Bunu, birazcık olsun birlikte tefekkür etsek...
-Peki peki, kıstım işte.. Hatta kapattım... Söyle bakalım, ne diyormuş bu minik
Serçe kuşu? Kuşun bunca avazının sebebini öğrenelim de, hem şu kuştan hem de şu senin antika sorularından kurtulalım...
-Öncelikle şu üzerindeki ağırlıkları bırakda, şöyle bir koltuğa rahatça bırakıver kendini.. Biliyorum, seni hoşuna giden bir eğlenceden biraz alıkoydum. Bundan dolayı öncelikle senden çok özür diliyorum. Lütfen beni affet.
-Rica ederim, hiç önemli değil. Asıl sen benim kusuruma bakma. Biliyorsun, ben biraz gergin bir insanım. Her zaman için sen benim can dostum oldun.. Seni hiç kırabilir miyim... Söylesene, gerçekten bu kuş bize birşeyler mi anlatmak istiyor?
-Evet, tabiki.. Beni, seni, bitkileri, hayvanları, ayı, güneşi, şu minicik serçe kuşunu yaratan biri mutlaka var, değil mi?
-Evet.. Evet, var tabi.
-Peki, hiç bunların suretlerine dikkatlice bakarak, onlar üzerindeki süslemeleri, azaları arasındaki uygunlukları hiç dikkatinizi çekti mi? Her bir varlığa değişik bir sima ve kabiliyet bahşetmiş olan Allah (cc), onların herbirinin rızkını hiç ummadıkları bir yerden kimi zaman gaybdan -okyanusun dibindeki böcekler gibi- kimi zaman da başkaları tarafından - muhabbet kuşları gibi - ulaştırmaktadır. İşte bu minik serçe kuşu da kendisine ayrılmış olan tayinatı, pencerenin önünde yiyerek cenâb-ı hakk'a olan şükrünü bu cik cik'lerle ifade etmeye çalışıyor. Sanki, hakiki rızık verici Allah'tır, diyor adeta... Hem bak, o kadar harika bir sesi var ki, bizlerin kulağını hiç mi hiç tırmalamiyor. Hem de, müzik kutundan çıkan şu dinlediğin gürültülü müzikle şu kuş cıvıltısını karşı karşıya koysak acaba hangisi daha hoştur. Acaba hangisi daha güzel nağme düzer?
-Elbette ki kuşun sesi güzel olması hasebiyle kuş daha güzel nağme düzer...
-Baksana, hem istediği nağmeyi söylüyor hem de istediği yere rahatlıkla gidiyor. Tüm bu marifetler senin müzik kutunda var mı?
-İşte şimdi bir şeyler anlamaya başlıyorum sanki. Bu, bize her şeye gücü yeten Allah'ın yüceliğini ifade ediyor, değil mi? Bundaki bu güzellikleri ve kuşun o güzel sesini yine cenâb-ı hakk (cc) verdiğine göre, güzeli seven biri olmalı cenâb-ı hakk, yanılıyor muyum yoksa?
-Hayır hayır... Tam üzerine bastin, dediğin tamamen doğru.
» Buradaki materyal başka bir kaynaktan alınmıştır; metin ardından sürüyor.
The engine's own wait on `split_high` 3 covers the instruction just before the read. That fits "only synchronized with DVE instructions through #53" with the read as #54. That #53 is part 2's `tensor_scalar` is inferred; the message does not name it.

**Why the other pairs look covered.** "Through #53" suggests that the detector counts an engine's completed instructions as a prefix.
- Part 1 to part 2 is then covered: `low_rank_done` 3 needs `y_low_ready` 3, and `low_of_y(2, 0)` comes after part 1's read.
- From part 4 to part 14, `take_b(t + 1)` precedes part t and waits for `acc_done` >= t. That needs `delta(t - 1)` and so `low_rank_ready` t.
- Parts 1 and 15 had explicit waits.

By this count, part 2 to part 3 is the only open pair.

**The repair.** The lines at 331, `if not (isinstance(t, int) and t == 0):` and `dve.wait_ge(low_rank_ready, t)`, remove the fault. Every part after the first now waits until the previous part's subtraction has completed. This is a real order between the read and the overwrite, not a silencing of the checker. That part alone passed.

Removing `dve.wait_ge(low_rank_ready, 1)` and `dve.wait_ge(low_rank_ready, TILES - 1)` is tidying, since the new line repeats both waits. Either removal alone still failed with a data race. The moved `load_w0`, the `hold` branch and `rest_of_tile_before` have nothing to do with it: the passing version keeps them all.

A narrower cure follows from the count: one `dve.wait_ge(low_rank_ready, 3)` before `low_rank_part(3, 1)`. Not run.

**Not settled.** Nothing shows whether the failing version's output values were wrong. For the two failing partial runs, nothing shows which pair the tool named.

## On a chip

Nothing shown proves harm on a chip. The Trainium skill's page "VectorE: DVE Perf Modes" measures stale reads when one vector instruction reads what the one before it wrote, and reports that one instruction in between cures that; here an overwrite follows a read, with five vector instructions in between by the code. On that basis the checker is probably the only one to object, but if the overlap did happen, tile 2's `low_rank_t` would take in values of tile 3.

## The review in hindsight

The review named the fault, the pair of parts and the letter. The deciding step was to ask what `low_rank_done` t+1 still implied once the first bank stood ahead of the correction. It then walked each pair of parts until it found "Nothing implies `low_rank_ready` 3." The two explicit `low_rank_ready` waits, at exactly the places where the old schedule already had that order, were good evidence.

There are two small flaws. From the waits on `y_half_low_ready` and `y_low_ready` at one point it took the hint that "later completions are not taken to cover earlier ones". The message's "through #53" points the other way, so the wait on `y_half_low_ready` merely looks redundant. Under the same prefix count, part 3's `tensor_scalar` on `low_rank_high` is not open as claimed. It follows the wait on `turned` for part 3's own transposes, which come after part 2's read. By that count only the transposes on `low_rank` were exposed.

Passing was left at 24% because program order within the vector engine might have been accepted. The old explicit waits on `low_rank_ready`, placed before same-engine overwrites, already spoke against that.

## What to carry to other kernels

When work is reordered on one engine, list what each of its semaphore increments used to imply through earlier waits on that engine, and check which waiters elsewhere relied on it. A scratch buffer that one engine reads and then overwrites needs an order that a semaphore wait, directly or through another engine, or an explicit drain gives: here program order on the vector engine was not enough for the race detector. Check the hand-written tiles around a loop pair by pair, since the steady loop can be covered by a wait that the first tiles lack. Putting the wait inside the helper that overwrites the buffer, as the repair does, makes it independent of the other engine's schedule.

Çünkü "her güzel kendi
güzelliğini görmek ve başkalarına da göstermek ister." Bütün bu güzellikler, hep cenâb-ı hakk'ın (cc) "Cemal" isminin birer tecellisidir.
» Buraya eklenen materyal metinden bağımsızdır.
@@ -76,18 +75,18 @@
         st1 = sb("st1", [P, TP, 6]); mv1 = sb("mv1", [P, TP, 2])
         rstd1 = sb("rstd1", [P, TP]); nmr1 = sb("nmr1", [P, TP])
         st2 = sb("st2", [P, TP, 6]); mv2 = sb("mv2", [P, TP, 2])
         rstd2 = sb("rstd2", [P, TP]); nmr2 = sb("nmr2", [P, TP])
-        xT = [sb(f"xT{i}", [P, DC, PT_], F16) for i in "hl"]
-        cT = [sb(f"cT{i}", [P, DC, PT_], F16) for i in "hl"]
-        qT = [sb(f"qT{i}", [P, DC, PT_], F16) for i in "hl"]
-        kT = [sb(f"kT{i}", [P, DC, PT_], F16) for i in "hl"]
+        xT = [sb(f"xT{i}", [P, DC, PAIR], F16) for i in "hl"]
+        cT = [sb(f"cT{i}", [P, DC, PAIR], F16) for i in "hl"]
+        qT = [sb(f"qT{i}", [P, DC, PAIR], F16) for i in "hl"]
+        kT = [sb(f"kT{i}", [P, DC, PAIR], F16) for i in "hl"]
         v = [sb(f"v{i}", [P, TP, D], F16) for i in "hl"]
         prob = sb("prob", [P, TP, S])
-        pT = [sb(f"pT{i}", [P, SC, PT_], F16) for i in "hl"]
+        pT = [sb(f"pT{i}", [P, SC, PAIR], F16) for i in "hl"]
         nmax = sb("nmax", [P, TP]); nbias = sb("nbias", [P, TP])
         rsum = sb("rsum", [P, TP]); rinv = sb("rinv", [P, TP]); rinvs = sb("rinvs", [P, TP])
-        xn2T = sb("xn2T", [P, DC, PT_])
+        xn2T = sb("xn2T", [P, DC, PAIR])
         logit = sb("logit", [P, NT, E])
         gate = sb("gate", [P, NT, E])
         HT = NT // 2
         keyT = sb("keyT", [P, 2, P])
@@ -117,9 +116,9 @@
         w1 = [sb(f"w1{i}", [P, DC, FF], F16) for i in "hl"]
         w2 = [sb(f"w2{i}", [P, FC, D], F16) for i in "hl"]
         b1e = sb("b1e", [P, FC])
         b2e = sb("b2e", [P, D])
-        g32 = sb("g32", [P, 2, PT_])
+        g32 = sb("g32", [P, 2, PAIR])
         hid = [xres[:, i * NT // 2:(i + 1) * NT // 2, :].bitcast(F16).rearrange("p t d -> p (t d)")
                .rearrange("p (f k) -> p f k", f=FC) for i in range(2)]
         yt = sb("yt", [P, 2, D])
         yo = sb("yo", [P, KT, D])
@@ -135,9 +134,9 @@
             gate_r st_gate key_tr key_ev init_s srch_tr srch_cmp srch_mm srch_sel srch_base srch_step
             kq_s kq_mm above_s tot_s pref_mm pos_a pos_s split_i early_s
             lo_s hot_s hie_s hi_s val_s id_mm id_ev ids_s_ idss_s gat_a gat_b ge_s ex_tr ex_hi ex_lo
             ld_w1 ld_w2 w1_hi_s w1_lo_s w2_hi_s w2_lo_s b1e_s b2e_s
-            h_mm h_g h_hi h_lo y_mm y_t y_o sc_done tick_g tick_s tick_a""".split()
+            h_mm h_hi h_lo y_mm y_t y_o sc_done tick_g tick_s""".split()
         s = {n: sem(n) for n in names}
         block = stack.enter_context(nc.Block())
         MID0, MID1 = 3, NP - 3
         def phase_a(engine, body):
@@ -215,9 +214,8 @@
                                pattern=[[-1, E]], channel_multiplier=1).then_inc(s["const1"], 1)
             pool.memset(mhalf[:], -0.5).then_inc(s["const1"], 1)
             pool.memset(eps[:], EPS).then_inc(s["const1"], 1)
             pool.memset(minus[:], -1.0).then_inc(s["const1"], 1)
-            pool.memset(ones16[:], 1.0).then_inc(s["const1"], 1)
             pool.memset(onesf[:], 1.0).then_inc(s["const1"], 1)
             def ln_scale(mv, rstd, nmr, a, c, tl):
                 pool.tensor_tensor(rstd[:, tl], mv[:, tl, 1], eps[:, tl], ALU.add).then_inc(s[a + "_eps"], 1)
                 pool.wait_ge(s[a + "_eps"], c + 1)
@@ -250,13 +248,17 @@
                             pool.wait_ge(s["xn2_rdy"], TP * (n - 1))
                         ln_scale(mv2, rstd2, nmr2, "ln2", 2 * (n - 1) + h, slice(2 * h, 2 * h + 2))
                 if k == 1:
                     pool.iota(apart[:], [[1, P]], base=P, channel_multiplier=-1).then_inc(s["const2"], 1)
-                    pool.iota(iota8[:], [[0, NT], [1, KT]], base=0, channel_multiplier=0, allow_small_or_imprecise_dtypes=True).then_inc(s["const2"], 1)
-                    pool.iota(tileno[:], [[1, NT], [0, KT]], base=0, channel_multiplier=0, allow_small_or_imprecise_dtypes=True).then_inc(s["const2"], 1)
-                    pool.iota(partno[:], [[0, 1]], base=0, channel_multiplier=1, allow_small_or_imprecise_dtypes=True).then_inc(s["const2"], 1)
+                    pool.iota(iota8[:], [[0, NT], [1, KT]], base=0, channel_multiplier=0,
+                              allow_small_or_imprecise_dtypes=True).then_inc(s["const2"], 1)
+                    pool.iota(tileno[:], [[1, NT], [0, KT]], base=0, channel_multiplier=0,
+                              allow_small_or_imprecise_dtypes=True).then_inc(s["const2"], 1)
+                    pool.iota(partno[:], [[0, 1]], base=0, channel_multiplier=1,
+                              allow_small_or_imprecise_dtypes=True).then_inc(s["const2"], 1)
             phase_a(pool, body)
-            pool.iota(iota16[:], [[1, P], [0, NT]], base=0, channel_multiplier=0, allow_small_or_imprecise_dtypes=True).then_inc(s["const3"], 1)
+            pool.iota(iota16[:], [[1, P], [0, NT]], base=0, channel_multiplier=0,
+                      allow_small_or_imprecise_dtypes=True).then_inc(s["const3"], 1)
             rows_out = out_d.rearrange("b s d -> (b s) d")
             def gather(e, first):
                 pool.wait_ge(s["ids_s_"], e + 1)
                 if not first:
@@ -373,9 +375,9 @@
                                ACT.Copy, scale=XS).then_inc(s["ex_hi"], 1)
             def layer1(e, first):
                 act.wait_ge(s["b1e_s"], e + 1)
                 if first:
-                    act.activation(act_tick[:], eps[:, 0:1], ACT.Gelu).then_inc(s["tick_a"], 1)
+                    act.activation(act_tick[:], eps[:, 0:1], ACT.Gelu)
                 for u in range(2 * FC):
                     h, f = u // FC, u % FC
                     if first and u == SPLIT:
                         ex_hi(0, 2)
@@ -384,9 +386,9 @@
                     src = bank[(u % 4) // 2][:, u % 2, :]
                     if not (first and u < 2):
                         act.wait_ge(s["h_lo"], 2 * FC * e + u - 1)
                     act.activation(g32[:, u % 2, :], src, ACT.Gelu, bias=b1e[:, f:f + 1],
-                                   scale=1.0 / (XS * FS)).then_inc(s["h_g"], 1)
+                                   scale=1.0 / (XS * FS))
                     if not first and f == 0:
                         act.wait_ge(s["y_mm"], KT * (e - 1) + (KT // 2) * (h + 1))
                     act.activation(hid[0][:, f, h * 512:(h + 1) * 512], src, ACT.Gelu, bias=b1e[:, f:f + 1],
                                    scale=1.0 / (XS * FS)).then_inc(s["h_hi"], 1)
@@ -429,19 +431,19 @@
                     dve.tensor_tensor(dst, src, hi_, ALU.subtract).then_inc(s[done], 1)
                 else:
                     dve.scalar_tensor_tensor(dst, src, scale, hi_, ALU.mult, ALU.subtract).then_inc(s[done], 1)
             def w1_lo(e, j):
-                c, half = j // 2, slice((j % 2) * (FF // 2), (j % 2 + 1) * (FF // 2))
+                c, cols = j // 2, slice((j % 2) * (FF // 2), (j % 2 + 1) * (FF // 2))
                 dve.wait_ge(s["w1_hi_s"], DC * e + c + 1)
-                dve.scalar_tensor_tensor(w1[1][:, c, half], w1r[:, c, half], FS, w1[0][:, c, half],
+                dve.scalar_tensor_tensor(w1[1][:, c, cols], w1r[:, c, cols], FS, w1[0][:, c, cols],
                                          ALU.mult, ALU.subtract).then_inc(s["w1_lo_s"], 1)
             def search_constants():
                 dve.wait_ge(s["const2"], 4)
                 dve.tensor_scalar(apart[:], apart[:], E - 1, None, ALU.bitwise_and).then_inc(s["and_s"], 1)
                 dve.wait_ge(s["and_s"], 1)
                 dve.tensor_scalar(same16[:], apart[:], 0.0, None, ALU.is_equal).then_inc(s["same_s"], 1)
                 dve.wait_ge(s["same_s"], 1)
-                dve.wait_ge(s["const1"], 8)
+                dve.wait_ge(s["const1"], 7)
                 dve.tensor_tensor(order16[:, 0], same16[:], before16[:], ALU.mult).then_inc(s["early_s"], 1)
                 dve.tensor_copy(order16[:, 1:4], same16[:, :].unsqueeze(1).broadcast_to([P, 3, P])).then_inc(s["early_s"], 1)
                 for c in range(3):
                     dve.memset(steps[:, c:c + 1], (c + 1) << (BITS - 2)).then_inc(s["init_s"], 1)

-Senin bu anlattıkların tek bir kuşta meydana gelen şeyler... Bir de diğer serçe kuşları ve öbür çeşit çeşit kuşların hepsinde bütün bu dediklerinin tamamı var... Bunun böyle olması cenâb-ı hakk'ın (cc) sonsuz güç ve kudreti olduğunu ve ehâdiyetini, birliğini gösteriyor olmalı, değil mi?
- Eveet... Bak işte senin de varlıklara bakış açın değişmeye başladı. Bizler var edilen mahlûkata hep bu gözle yani cenâb-ı hakk namına bakmamız gerekir. Çünkü, onları var eden yegâne kudret kadir-i zülcelâl'dir. O, varlıklar üzerinde dilediği gibi tasarruf etme yetkisine sahiptir.
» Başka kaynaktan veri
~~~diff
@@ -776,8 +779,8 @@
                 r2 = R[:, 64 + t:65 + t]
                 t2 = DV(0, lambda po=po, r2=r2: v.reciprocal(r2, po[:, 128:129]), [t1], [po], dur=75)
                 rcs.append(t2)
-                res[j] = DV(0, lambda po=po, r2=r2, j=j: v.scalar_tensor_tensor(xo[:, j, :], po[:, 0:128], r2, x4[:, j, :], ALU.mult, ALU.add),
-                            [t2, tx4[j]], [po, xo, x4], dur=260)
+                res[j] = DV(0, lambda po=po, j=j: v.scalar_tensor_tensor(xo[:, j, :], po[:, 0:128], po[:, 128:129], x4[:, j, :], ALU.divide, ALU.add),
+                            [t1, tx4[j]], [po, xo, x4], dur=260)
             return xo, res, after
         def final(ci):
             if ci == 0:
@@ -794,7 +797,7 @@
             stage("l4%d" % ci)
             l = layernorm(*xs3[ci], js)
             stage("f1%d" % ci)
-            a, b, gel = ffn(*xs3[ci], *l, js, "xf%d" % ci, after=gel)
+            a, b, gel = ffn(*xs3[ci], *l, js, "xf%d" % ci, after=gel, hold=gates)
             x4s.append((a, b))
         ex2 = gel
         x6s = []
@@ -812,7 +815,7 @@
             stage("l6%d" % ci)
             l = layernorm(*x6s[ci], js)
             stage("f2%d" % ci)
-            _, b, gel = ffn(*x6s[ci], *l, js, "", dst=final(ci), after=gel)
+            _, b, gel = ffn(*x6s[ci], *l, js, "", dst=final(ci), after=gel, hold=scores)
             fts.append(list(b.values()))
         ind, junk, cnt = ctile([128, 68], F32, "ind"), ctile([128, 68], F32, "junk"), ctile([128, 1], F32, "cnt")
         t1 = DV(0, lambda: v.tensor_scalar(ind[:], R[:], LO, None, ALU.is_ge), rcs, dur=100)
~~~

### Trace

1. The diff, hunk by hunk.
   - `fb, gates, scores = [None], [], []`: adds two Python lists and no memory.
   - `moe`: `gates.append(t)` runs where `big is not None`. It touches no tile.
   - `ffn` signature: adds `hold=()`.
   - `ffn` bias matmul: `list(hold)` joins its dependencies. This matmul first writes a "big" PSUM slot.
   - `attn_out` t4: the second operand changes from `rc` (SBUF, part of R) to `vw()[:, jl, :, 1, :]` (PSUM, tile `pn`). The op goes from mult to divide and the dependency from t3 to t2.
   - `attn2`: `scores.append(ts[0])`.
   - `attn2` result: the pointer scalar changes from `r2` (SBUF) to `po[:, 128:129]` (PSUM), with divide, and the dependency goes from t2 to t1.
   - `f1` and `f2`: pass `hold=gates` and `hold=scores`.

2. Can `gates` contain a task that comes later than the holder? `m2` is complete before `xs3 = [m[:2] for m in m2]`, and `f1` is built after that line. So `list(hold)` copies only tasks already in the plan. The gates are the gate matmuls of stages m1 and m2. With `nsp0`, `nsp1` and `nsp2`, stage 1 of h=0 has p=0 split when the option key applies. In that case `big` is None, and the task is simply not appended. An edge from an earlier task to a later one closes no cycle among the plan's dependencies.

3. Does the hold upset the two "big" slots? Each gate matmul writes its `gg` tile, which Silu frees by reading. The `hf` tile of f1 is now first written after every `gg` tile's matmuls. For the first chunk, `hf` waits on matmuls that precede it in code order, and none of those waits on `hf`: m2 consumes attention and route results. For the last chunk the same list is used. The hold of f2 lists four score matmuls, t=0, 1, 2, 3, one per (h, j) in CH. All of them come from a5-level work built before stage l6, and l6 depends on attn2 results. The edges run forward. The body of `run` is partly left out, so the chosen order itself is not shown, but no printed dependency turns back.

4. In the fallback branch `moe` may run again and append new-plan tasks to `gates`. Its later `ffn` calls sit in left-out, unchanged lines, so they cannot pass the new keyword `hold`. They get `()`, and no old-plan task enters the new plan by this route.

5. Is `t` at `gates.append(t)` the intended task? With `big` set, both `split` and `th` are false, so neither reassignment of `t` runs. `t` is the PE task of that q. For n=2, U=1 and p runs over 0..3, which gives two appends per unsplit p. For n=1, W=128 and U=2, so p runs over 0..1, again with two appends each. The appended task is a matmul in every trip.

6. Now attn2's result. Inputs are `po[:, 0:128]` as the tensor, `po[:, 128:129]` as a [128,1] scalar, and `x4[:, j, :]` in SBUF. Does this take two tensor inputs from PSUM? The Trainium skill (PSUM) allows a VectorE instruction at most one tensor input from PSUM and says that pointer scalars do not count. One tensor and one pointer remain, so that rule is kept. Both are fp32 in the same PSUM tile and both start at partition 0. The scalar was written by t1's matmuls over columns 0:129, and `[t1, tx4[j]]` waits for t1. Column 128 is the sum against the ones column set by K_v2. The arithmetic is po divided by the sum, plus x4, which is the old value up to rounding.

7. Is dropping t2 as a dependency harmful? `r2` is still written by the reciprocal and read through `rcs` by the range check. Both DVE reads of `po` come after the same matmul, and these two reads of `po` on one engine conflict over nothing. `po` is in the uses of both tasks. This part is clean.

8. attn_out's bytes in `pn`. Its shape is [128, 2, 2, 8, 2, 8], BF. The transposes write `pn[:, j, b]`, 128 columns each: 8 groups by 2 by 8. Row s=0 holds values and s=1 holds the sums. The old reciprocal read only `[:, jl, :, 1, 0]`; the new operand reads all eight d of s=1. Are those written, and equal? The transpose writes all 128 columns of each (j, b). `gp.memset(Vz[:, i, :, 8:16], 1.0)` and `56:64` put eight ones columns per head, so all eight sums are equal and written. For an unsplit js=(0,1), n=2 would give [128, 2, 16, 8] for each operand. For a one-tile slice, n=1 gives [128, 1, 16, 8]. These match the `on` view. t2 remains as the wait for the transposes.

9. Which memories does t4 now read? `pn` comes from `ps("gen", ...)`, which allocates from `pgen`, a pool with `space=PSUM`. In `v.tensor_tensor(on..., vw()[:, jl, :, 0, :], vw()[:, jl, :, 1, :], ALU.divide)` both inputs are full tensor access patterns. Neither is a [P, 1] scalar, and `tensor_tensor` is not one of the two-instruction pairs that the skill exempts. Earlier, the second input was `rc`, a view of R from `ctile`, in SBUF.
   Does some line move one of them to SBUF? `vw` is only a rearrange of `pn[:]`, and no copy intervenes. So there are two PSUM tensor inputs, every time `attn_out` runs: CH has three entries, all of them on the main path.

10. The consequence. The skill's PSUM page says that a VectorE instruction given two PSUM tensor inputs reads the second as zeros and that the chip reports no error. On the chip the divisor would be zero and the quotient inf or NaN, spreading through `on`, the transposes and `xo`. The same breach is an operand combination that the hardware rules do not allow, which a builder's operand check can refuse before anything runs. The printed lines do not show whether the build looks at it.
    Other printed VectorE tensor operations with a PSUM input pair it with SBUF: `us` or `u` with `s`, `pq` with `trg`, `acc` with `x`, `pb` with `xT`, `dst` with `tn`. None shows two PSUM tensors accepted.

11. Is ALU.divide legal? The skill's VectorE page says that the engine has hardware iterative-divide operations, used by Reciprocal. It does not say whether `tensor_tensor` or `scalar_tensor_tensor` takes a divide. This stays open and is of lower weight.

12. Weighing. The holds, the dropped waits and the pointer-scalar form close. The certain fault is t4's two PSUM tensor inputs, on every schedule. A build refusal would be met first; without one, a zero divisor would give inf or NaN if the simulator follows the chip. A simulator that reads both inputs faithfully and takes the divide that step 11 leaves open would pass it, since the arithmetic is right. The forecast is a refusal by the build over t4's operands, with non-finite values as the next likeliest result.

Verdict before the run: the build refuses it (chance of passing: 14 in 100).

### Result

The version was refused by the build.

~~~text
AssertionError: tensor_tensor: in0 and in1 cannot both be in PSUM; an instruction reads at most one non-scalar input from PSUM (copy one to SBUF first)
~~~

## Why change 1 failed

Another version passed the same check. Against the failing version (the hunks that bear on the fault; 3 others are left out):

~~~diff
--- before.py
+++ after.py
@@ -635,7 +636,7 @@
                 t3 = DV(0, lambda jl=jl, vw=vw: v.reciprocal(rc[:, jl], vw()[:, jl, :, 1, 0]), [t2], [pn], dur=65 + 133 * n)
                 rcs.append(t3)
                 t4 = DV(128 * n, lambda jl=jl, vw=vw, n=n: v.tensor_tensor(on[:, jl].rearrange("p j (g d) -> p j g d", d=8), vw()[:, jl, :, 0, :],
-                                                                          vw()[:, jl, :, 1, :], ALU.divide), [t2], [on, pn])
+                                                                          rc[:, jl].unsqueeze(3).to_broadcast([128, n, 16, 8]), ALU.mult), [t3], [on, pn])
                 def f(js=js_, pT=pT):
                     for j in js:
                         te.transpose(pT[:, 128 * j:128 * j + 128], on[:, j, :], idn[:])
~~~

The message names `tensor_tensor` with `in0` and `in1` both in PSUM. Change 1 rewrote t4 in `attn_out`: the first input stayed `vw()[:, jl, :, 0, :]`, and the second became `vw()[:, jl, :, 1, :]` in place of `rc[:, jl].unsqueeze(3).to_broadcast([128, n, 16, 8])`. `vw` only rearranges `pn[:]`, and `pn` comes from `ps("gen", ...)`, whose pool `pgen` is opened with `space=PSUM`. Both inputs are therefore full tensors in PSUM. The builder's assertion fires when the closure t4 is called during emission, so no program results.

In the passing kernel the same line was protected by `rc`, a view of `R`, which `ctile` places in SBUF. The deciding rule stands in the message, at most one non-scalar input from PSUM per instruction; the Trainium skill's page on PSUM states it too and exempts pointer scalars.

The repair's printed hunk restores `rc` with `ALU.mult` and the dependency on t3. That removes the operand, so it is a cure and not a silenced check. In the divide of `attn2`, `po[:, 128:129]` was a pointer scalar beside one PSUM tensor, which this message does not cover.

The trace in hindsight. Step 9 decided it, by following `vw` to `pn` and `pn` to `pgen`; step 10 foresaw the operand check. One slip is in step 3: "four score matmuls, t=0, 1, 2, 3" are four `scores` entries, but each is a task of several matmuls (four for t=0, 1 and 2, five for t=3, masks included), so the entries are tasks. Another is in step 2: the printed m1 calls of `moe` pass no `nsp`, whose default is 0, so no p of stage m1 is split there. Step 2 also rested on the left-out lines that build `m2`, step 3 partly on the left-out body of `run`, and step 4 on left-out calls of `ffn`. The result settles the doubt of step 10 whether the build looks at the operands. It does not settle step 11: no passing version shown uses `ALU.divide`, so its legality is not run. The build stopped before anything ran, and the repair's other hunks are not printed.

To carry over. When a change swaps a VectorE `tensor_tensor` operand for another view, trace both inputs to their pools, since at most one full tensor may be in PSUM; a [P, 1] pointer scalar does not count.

-Sana, şimdi tam hak vermeye başlıyorum. Bana, şu ufacık bir serçe kuşundan böyle bir bakış tarzı kazandırman beni çok mutlu etti. Anlaşılan, sana yine bir şükran borcum oldu..
-Sen beni bırak da, bize nimetlerini ihsan eden, kerim bir zat olan cenâb-ı hakk'a olan şükraniyetini dile getir... Allah'a (cc) sonsuz şükret... Herşey O'nun varlık ve birliğine delâlet ediyor da, biz yine hiç dikkat etmiyoruz, hiç önemsemiyoruz. Halbuki "kâinatı nağamatıyla raksa getiren ve hakâikın esrarını ihtizaza veren mûsika-i ilâhiye hiç durmuyor, mütemadiyen güm güm eder."